TORONTO -- Doctors in Japan are warning other physicians to be on the lookout for COVID-19 among patients with other respiratory infections as more than one virus can be present at the same time.

In a case study, published last week in The BMJ, the doctors profiled the case of a 57-year-old Japanese man who worked in customer service at a restaurant.

He first went to doctors in April, where he tested positive for influenza A, but as his condition failed to improve in the days that followed, he went to hospital where he eventually tested positive for COVID-19 as well.

The patient’s fever lasted four days while in hospital, while his difficulty breathing and low oxygen count in his blood began to improve after a week. The man remained in the hospital for four weeks, but was eventually discharged.

The doctors note that this case should be an indication to other health-care professionals to check for COVID-19 among patients with other respiratory infections.

“During the epidemic, the possibility of COVID-19 should be considered regardless of positive findings for other pathogens,” the doctors wrote in the case study.

Patients infected with other respiratory viruses along with COVID-19 are not unheard of, though it’s unclear how often that occurs.

Studies from New York City and Northern California show 2.1 per cent and 20.7 per cent rates of respiratory infections and COVID-19, respectively. A third study from Wuhan, China shows 4.35 per cent of the COVID-19 patients examined had also been diagnosed with influenza.

In Texas, Eleana Topp was diagnosed with COVID-19 and the flu at the same time back in March.

Soon after her diagnosis, Topp was placed on a ventilator and her family watched as her condition worsened to the point of multiple organ failure.

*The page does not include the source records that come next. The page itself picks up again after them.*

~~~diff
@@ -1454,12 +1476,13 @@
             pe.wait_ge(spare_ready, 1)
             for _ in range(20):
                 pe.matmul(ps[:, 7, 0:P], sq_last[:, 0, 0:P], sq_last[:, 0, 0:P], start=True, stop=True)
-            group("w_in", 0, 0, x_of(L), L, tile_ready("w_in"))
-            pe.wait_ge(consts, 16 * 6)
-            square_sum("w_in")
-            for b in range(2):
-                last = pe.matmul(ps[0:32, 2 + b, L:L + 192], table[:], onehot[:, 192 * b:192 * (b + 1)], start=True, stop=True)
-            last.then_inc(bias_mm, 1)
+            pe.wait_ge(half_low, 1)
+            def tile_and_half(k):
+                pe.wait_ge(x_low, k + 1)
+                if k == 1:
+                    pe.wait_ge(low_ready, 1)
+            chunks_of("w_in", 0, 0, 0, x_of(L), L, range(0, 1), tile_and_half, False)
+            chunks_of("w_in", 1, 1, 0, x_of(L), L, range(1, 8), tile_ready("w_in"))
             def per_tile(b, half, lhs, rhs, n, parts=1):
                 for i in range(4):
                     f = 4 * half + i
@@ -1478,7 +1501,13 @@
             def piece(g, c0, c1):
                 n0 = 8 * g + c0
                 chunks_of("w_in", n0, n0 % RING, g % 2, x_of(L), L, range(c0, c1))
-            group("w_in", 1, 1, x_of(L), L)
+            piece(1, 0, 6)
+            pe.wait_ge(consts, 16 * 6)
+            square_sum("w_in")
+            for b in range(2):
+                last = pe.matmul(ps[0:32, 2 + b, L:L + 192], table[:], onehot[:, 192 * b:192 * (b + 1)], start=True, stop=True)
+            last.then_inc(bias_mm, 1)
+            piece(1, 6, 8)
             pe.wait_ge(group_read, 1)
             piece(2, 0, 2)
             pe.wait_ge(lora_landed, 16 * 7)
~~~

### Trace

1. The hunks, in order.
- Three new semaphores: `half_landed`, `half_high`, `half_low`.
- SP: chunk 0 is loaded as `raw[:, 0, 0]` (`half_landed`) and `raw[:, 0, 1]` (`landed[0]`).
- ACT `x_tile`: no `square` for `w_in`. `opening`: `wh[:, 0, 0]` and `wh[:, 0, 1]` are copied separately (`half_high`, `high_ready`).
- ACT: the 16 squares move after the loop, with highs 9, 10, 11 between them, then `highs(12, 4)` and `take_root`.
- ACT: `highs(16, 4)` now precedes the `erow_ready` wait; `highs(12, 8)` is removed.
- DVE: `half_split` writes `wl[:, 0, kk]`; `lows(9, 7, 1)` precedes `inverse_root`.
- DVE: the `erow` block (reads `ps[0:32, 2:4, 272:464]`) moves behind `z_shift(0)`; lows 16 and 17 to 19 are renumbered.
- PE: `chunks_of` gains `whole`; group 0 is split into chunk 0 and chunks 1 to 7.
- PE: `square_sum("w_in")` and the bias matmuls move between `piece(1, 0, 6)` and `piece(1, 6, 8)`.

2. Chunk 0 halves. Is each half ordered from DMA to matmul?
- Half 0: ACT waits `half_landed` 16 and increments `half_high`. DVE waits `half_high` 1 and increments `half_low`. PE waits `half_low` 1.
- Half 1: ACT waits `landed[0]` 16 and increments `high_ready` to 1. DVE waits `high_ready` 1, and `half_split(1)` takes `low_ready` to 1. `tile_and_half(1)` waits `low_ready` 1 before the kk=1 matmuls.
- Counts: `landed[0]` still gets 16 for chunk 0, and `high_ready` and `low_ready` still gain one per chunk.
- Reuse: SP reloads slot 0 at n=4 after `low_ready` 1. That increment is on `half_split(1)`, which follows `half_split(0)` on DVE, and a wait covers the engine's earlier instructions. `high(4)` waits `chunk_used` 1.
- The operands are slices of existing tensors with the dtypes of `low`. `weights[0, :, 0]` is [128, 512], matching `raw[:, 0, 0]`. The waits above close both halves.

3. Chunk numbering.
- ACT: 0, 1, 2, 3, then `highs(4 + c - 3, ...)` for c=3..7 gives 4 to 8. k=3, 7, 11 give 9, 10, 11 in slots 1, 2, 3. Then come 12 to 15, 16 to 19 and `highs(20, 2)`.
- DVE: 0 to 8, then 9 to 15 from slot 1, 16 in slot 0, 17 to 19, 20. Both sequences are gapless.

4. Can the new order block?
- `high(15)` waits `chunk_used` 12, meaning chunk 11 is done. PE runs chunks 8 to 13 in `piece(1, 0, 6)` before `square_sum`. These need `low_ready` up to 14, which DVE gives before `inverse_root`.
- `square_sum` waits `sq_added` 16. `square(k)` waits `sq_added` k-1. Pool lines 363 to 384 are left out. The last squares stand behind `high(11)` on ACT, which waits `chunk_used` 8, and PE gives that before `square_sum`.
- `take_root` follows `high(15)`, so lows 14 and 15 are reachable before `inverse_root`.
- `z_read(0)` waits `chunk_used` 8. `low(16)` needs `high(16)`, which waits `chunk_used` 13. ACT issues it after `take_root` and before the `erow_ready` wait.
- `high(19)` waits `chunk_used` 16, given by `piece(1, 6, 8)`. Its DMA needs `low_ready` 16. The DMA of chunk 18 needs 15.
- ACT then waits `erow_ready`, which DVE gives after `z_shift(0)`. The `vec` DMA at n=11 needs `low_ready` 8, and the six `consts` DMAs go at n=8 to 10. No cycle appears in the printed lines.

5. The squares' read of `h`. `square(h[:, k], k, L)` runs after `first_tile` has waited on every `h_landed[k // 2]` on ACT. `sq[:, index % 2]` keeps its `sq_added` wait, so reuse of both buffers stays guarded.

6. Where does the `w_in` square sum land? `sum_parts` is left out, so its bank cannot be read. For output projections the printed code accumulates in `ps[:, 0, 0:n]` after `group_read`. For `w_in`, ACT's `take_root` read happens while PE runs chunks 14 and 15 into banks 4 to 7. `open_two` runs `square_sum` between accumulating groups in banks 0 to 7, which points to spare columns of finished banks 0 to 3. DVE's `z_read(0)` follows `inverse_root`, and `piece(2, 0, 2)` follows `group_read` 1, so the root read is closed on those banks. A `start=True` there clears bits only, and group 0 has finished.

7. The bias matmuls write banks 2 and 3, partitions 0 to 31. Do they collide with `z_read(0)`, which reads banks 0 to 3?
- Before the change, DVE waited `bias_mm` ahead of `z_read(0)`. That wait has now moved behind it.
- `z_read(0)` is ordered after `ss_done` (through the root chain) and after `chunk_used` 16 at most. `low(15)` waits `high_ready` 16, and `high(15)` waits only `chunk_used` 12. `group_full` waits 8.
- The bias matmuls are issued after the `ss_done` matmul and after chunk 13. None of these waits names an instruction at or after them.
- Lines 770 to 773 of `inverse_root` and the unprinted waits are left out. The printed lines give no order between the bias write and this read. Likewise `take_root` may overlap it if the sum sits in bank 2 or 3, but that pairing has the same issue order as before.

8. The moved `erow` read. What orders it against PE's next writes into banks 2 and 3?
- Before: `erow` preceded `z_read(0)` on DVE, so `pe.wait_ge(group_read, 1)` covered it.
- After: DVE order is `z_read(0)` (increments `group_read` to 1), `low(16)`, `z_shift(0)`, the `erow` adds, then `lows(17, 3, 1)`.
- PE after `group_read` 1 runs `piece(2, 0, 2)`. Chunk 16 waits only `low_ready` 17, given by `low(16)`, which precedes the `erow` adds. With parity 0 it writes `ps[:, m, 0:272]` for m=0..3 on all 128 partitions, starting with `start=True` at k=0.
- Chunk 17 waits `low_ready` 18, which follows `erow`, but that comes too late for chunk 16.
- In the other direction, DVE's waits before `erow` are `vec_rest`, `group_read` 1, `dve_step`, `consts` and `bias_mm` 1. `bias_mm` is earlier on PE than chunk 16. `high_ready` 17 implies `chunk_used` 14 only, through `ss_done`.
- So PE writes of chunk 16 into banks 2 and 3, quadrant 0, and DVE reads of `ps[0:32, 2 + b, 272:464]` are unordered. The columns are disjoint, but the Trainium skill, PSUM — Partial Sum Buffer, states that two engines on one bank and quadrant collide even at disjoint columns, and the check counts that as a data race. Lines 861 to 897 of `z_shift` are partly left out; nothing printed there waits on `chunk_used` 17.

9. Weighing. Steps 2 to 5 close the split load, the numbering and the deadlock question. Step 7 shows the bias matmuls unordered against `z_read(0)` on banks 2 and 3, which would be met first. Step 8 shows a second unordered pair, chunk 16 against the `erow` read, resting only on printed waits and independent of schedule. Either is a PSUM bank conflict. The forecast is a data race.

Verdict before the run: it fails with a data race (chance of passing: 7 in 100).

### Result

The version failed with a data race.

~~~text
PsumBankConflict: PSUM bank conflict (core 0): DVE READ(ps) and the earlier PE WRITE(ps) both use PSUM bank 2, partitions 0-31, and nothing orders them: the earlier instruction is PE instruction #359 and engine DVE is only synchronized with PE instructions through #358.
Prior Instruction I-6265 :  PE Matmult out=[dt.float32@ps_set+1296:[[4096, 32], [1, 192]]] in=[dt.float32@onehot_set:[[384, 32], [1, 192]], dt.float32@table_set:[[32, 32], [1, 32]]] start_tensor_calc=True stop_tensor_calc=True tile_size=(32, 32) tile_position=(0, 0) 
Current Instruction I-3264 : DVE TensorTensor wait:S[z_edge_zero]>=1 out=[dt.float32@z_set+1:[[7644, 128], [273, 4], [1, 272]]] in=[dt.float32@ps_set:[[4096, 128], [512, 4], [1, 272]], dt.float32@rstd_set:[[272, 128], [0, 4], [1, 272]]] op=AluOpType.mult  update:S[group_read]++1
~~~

“In my mind, I said ‘She’s not going to the die from this, she’s going to survive,’” Daniel Topp, Eleana's husband, told CNN. “There’s no doubt that she was.”

After seven weeks, she was able to get off a ventilator and continue rehabilitation. She was able to return to her home last week.

However, the doctors behind the BMJ report note that there is no indication whether someone who has contracted another virus is more or less likely to contract COVID-19.

“There was no significant difference in the rates of SARS-CoV-2 infection in patients with and without other pathogens, the report states. “The presence of a non-SARS-CoV-2 pathogen may not provide reassurance that a patient does not also have SARS-CoV-2.”